Al otro lado de la Calzada de los Muertos se encontraba el mercado principal de la ciudad, que en ocasiones se extendía bordeando el sendero. Un poco más adelante, sobre el lado oeste, se levanta como una escalera a los cielos la Pirámide del Sol. La inmensa estructura de base casi cuadrada (222 por 225 metros, apenas más pequeña que la pirámide de Keops, en Egipto) tiene una altura de 63 metros. Originalmente estaba coronada por un pequeño templo, hoy destruido. En el Palacio Nacional, residencia actual del presidente de la república, se encuentra un mural pintado por Diego Rivera entre 1929 y 1935, donde estos templetes ubicados en la cima de la pirámide parecen volver mágicamente a la vida.
A un costado de la pirámide se encuentra un pequeño museo que contiene una maqueta a escala de la ciudad, y a unos 500 metros al este se levanta el Palacio de Tepantitla, que guarda en sus paredes notables pinturas murales que representan a Tláloc, el dios de la lluvia, y un edénico mundo imaginario. Coronando el recorrido se llega a la plaza ceremonial de la Pirámide de la Luna, que es algo más pequeña que la del Sol pero igualmente imponente, con sus 42 metros de altura.

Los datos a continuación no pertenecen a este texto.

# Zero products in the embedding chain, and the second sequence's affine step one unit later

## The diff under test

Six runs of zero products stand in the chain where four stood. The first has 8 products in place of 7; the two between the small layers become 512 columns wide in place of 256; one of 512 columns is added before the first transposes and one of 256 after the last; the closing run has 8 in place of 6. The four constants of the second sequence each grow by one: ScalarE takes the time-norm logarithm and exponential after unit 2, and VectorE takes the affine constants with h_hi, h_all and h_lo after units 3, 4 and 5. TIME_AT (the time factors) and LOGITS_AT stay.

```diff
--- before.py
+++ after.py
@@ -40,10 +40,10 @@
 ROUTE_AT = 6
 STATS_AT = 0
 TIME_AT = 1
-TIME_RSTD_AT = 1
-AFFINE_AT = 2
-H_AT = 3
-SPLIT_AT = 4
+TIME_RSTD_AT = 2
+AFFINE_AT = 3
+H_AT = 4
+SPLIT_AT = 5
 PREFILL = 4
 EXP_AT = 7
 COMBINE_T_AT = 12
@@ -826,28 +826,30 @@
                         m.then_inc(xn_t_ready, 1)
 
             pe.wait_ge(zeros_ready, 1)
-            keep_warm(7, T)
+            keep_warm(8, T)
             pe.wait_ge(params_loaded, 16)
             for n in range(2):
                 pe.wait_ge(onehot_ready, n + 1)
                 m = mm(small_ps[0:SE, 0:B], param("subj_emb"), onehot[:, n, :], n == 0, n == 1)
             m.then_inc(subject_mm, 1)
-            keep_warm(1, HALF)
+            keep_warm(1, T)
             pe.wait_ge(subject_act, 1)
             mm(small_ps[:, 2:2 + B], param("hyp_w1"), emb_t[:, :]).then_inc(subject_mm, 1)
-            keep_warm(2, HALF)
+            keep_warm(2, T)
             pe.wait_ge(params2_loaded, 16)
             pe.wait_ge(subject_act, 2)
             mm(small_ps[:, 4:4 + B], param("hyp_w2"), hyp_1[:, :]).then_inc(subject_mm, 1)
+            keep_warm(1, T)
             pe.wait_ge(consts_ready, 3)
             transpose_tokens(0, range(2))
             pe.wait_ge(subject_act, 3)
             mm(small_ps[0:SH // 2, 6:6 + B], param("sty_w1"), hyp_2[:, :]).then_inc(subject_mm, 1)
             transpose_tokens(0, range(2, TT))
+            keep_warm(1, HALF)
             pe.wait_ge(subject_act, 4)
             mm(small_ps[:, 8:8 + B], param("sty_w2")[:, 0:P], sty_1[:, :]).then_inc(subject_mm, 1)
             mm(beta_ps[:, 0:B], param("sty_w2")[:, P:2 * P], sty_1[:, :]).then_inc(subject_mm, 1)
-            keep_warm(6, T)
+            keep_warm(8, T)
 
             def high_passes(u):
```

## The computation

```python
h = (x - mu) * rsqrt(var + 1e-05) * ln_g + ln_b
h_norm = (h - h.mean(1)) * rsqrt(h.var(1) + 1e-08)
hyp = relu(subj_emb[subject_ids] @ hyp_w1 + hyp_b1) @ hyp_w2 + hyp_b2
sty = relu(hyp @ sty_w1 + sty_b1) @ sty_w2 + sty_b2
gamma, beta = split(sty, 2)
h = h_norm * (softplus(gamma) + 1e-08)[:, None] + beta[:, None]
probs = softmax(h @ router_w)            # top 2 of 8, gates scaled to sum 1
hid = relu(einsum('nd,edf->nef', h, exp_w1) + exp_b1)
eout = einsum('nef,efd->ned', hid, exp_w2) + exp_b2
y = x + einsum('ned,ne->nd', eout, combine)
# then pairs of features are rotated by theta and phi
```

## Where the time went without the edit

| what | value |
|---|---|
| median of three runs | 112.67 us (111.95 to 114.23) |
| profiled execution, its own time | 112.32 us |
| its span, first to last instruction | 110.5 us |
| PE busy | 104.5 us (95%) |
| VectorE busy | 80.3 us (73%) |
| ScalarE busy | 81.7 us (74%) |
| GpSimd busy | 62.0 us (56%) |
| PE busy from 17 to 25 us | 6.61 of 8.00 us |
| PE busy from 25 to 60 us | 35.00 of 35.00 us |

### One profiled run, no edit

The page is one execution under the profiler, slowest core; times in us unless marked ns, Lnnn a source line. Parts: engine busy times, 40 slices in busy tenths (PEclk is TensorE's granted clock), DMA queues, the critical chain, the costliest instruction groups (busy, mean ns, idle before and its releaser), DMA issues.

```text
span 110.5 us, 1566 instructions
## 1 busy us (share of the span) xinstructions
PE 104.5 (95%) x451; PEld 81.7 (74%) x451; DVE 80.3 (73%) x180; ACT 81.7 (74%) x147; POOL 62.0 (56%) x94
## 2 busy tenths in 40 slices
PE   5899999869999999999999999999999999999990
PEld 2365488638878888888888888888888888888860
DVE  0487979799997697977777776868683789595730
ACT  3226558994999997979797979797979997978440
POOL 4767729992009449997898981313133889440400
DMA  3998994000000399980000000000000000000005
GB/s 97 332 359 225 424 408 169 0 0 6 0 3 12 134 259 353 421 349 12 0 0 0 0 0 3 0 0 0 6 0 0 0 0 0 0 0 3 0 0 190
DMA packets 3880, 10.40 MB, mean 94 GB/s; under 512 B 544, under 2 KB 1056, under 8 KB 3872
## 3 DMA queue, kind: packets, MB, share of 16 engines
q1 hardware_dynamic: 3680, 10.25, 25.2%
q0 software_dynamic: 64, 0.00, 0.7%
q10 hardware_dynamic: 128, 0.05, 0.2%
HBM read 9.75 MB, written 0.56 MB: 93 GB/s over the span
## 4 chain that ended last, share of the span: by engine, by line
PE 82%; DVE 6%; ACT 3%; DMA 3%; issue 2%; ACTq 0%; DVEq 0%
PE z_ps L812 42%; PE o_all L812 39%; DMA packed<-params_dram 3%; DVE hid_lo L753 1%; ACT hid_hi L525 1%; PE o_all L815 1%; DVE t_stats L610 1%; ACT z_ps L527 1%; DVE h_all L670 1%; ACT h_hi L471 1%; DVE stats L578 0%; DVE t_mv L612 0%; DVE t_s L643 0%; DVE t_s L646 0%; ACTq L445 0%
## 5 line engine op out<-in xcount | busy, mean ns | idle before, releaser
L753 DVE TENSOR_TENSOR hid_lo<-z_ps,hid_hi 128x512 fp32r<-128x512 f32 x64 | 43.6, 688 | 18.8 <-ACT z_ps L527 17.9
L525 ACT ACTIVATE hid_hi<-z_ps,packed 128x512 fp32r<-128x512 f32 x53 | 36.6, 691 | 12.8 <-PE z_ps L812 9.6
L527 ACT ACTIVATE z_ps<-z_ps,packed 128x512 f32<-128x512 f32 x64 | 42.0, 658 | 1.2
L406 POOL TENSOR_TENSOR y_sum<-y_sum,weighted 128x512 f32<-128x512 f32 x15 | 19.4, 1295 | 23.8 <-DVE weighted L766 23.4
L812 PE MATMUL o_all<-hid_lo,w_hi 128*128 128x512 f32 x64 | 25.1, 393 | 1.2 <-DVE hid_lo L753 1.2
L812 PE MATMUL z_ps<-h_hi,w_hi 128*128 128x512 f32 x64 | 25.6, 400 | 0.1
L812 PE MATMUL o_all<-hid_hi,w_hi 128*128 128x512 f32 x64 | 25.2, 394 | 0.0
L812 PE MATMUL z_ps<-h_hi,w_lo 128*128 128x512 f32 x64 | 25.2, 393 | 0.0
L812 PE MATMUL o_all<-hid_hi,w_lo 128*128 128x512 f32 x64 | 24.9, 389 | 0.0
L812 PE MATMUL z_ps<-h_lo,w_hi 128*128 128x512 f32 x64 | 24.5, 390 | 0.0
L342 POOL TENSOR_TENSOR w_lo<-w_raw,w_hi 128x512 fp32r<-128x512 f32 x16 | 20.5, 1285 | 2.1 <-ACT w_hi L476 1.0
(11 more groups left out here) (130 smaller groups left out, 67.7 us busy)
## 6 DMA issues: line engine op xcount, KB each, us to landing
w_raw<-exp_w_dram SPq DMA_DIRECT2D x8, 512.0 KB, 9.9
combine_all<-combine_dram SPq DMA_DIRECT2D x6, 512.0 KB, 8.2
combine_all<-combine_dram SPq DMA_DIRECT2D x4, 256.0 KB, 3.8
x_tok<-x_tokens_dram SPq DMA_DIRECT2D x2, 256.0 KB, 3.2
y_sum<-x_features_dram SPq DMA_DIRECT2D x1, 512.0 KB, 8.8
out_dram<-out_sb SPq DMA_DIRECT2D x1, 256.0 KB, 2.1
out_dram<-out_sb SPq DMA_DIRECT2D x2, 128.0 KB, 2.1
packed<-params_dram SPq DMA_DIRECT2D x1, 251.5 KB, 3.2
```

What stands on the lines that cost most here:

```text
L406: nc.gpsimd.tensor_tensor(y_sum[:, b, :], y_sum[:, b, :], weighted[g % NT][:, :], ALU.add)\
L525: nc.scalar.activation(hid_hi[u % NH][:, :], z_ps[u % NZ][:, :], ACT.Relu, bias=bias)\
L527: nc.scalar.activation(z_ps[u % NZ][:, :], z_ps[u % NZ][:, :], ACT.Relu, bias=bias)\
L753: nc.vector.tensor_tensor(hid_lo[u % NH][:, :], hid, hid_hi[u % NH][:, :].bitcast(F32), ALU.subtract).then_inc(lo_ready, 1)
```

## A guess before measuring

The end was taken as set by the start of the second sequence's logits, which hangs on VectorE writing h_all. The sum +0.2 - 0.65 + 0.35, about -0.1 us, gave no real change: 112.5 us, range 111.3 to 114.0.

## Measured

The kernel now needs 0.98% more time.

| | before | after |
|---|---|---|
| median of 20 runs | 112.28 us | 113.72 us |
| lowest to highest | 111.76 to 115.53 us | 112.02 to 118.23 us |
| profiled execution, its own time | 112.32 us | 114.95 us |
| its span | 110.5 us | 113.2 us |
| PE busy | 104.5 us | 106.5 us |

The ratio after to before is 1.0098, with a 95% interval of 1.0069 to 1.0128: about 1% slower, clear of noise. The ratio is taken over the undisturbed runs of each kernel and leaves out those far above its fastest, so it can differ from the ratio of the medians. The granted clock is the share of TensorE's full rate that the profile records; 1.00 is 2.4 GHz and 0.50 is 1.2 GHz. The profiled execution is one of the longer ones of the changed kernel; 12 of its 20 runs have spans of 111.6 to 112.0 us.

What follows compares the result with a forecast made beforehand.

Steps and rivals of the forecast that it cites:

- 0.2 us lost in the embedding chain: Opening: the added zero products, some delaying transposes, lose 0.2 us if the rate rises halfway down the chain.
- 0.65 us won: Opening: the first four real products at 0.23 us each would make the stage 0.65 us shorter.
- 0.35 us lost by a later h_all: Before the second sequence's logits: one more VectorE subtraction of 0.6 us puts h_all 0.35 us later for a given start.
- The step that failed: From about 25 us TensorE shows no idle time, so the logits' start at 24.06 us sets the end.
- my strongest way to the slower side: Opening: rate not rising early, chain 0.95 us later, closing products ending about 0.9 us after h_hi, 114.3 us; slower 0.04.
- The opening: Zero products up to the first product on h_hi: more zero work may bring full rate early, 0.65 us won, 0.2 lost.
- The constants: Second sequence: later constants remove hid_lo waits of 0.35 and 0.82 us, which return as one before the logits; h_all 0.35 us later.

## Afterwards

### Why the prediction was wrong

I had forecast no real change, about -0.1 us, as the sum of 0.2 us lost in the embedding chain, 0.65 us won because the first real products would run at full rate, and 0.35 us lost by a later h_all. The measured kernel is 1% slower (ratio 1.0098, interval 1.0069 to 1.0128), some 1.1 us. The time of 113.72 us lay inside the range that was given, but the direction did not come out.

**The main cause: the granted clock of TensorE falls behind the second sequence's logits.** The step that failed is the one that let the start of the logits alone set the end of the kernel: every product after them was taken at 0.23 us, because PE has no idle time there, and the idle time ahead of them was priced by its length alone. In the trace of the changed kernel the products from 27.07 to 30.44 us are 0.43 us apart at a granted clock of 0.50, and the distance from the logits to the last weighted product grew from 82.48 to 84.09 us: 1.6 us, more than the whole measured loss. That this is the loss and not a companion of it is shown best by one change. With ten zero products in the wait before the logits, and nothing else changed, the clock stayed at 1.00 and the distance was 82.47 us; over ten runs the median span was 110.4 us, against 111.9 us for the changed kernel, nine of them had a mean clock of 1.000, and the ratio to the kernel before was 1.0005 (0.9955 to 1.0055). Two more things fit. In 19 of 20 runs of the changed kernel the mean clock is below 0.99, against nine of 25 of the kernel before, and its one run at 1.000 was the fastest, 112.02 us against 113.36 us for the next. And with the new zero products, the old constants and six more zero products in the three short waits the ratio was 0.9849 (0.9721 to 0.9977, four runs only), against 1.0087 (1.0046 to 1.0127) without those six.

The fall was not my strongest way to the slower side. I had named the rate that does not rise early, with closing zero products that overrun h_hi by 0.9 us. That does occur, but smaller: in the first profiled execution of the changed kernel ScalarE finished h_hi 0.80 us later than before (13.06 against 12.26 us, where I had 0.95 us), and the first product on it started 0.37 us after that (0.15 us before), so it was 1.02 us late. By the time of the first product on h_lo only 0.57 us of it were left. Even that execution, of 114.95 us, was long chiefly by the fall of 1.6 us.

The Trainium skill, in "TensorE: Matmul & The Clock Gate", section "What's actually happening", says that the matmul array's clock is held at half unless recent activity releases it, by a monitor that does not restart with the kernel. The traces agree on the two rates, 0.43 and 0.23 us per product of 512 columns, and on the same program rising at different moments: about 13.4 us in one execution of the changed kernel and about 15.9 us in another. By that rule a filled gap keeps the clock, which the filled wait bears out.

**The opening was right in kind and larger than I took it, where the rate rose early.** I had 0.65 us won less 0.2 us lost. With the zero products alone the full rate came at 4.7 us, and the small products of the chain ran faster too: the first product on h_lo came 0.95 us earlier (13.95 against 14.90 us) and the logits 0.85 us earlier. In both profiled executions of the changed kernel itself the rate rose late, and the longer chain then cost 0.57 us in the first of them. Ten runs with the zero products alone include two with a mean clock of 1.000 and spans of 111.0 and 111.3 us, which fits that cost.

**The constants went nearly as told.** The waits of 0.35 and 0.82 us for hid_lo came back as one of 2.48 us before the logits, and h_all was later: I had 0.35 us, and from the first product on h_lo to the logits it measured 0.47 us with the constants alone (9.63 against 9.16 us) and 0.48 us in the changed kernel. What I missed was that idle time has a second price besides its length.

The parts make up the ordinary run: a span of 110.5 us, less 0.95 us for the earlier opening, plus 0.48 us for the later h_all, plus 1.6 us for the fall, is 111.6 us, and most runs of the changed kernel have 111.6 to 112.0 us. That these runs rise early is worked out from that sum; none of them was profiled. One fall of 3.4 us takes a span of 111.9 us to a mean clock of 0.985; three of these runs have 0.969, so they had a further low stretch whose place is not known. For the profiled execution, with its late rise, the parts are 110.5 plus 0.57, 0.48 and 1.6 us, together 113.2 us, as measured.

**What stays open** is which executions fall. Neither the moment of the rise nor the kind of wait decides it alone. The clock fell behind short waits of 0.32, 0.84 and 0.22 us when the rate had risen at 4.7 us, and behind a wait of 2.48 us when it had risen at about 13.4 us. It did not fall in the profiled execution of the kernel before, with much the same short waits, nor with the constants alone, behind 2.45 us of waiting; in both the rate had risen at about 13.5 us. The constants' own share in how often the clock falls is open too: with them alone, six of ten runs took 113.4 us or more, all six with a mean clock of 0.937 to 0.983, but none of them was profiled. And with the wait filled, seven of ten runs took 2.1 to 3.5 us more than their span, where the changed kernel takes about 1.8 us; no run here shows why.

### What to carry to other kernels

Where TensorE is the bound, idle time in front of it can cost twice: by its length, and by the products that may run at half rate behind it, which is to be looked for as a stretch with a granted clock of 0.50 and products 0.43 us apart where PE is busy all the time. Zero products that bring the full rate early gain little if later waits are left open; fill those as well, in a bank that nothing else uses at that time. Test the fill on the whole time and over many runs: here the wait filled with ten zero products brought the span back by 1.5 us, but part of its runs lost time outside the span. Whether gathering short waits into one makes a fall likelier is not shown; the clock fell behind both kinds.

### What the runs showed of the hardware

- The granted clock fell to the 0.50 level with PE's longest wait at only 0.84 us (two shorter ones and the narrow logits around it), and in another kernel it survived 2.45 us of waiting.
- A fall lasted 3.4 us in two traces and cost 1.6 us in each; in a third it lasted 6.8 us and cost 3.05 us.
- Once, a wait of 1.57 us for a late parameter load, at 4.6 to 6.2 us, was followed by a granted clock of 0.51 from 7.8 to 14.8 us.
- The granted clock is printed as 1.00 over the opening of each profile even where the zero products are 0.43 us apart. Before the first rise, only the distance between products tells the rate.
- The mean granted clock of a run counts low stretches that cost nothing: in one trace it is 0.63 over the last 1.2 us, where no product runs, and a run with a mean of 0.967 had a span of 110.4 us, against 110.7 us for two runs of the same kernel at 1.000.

Junto a ella están el Palacio de Quetzalpapalotl, cuya imagen de mariposa con cuerpo de quetzal aparece labrada en las pilastras del patio, y el Palacio del Jaguar cubierto de pinturas murales con figuras de serpientes emplumadas que ejecutan, trayendo los mágicos sonidos al presente, sus trompetas de caracolas marinas. Bajo el Palacio de Quetzalpapalotl se esconde el Templo de los Caracoles Emplumados, cuyos frescos de vivos colores representan también flores de cuatro pétalos y distintos tipos de aves.

Murales de un mundo perdido A pesar de haber permanecido abandonada por casi 1300 años, la ciudad de los dioses todavía parece encerrar entre sus muros de colores la vertiginosa vida de su momento de mayor esplendor. Hoy en día las paredes de piedra conservan algo más que el silencio; los centenares de pinturas y esculturas del valle reflejan las vivencias de un mundo perdido. Paso a paso entre esas imágenes es posible imaginar el sonido de las percusiones que acompañaba las danzas de los viejos rituales y la solemnidad de los sacrificios.
Es que el arte plasmó el pasado en las antiguas construcciones de piedra. Además de su arquitectura monumental, la ciudad es también un espacio que contiene las manifestaciones más representativas de su cultura. El arte pictórico no sólo está reservado para los lugares sagrados, sino que se extiende a todo el espacio público. Tal vez los teotihuacanos hayan sido los antecesores del muralismo mexicano, los predecesores de otros artistas que, como David Alfaro Siqueiros y Diego Rivera, volcaron en frescos monumentales episodios trascendentes de la historia de México.
Los grandes murales permiten recorrer ese antiguo mundo donde las figuras de los dioses, de los jaguares, de los seres de la noche y de los cielos acuáticos parecen cobrar vida. El escritor Miguel Covarrubias describía la pintura mural como “austera y distinguida, alegre y graciosa e intensamente religiosa”. Pero los murales teotihuacanos trascienden a la vez los temas sagrados e incorporan una rica descripción de la naturaleza del valle: montañas, ríos y lagunas son habitados por animales terrestres y marinos, custodiados por los dioses.
La belleza de estas imágenes impacta por la fuerza de su discurso, al convertir en relatos visuales la vida cotidiana y la relación con el entorno que mantuvieron los habitantes de la ciudad. Más aun, estos textos de gran cromatismo parecen preanunciar el arte poético que, apenas unos siglos más tarde, culminará en la expresiva literatura de los aztecas.
Así es este lugar con sus nombres únicos, a veces impronunciables: Quetzalcoatl, Tláloc, Huehueteotl, Chalchiuhtlicue. Ante el Templo de la Serpiente Emplumada, un aplauso emitido entre dos escalinatas enfrentadas permite escuchar un sonido casi mágico: el eco milenario del graznido del quetzal. Con su Calzada de los Muertos, sus baños de vapor o temascales y sus imponentes pirámides, Teotihuacán atesora tal majestuosidad, que por sí sola parece capaz de crear un mundo al margen de lo existente, un cofre de vivencias sepultadas entre siglos de esplendor.
Y es que para poder transmitir cada sensación, cada momento de un día en Teotihuacán, la ciudad creada y abandonada por las deidades, pero jamás conquistada, haría falta encontrar las palabras exactas. Y eso sólo se puede lograr al descubrir la magia de ese lugar tan mexicano, tan del mundo, tan de los dioses.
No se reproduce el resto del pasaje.